Optically driven spin precession in polariton condensates

TL;DR

This paper demonstrates an all-optical method to induce and control spin precession in polariton condensates, achieving GHz frequencies and long coherence times by using a rotating exciton reservoir to prevent depolarization.

Contribution

It introduces a novel all-optical technique for spin precession in polariton condensates that overcomes inter-particle interaction limitations on spin coherence.

Findings

Achieved GHz spin precession frequencies.

Extended spin coherence time limited only by external frequency drift.
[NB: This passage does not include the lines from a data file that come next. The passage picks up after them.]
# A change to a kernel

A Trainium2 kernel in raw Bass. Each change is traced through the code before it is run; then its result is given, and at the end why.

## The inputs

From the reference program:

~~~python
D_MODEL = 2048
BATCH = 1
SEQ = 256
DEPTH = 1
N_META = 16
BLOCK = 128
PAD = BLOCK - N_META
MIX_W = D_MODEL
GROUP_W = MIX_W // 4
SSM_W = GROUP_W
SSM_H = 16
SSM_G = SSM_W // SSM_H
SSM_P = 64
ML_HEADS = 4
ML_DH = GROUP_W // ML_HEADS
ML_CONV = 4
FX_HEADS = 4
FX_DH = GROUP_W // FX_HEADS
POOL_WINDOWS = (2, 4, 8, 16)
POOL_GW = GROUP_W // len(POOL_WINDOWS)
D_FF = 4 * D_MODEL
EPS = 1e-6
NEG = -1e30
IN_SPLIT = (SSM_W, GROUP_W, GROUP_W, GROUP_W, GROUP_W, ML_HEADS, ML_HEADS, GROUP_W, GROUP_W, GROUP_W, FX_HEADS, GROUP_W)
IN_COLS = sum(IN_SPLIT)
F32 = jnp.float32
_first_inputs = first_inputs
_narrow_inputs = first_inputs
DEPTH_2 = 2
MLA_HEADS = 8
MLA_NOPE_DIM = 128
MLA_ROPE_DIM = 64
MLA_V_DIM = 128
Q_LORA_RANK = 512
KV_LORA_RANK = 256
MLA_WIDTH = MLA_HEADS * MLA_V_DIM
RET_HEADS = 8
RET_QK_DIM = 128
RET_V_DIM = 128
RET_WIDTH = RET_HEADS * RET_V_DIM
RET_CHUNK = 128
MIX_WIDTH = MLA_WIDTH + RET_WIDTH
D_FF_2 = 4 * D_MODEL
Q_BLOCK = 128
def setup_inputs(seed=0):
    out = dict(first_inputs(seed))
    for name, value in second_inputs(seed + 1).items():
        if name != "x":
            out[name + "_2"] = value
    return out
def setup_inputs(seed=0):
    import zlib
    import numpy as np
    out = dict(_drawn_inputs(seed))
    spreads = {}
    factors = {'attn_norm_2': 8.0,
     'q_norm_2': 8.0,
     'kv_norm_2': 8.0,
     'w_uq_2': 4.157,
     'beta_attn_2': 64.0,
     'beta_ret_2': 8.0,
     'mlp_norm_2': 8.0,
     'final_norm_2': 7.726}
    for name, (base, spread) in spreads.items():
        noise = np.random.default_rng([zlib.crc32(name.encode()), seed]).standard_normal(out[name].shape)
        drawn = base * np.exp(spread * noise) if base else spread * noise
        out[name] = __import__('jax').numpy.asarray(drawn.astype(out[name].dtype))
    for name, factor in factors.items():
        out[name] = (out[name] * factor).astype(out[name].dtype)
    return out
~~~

Supported by mean field modelling showing NMR-like behavior.

Abstract

External driving of spinor degrees of freedom by magnetic or optical fields in quantum systems underpin many applications ranging from nuclear magnetic resonance to coherent state control in quantum computing. Although spinor polariton condensates are offering a flexible platform for spinoptronic applications, strong inter-particle interactions limit their spin coherence. Here, we introduce an all-optically driven spin precession in microcavity polariton condensates that eliminates depolarisation, through a radio frequency modulation of a spatially rotating, asymmetric exciton reservoir that both confines, and actively replenishes the polariton condensate. We realise several GHz driven spin precession with a macroscopic spin coherence time that is limited only by the extraneous to the condensate, frequency drift of the composite pumping sources. Our observations are supported by mean field modelling and evidence a driven-dissipative quantum fluidic analogue of the nuclear magnetic resonance effect.